## TRY IT
Scan the listing below for the word "Identity", then copy each line that has it.
....
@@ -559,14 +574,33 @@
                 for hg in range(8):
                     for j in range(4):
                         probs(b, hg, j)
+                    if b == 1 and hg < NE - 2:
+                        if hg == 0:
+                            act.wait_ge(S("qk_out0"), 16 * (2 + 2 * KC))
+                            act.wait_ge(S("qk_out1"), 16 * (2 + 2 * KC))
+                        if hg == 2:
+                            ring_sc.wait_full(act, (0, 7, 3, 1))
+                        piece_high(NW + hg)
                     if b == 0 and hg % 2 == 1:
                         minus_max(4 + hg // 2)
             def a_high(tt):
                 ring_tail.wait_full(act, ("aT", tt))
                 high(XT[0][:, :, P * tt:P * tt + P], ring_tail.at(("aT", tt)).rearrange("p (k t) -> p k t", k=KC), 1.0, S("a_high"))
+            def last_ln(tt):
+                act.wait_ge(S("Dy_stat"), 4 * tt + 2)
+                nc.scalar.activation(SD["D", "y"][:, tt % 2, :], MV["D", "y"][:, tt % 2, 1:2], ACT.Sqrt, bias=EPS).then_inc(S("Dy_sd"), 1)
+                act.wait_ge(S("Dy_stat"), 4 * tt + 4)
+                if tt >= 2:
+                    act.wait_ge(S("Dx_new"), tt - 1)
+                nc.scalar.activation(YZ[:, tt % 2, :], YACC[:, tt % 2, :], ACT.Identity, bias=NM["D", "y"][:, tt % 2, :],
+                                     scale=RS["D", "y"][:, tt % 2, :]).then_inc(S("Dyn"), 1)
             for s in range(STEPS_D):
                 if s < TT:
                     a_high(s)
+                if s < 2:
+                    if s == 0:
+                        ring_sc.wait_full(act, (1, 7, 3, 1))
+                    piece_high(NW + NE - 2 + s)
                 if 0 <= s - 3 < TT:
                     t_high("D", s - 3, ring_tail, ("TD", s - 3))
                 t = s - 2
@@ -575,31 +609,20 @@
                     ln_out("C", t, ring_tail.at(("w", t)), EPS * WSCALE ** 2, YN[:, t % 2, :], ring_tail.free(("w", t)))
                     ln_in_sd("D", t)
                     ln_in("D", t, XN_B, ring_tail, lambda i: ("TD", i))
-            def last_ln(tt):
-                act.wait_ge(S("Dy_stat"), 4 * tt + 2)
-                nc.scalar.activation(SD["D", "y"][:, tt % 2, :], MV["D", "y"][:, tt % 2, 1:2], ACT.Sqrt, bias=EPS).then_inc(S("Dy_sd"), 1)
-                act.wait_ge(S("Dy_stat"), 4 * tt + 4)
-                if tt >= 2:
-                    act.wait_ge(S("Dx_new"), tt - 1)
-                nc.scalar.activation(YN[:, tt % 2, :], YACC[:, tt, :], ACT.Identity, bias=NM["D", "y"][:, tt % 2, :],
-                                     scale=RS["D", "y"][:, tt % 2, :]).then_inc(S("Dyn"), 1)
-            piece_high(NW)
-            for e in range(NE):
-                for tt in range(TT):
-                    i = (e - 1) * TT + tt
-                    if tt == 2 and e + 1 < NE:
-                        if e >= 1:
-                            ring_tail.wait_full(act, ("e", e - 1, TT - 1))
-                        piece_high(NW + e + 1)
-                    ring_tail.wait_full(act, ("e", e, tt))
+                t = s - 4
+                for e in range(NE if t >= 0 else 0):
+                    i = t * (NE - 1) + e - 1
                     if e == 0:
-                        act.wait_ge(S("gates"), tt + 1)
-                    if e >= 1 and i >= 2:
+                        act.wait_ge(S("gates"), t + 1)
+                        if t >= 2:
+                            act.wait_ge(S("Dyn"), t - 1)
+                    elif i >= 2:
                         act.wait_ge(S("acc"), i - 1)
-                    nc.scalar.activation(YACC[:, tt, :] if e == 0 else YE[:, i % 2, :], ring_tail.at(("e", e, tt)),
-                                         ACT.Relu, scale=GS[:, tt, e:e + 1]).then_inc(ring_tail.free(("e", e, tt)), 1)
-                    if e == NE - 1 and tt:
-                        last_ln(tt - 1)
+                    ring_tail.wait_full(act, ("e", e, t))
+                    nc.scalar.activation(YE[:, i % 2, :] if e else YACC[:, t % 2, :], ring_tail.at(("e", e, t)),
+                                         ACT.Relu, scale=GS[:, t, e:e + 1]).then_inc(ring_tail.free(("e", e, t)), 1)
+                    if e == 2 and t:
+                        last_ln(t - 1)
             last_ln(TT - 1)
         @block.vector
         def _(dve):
....
## RESPONSE TO THIS EXERCISE
+                nc.scalar.activation(YZ[:, tt % 2, :], YACC[:, tt % 2, :], ACT.Identity, bias=NM["D", "y"][:, tt % 2, :],
-                nc.scalar.activation(YN[:, tt % 2, :], YACC[:, tt, :], ACT.Identity, bias=NM["D", "y"][:, tt % 2, :],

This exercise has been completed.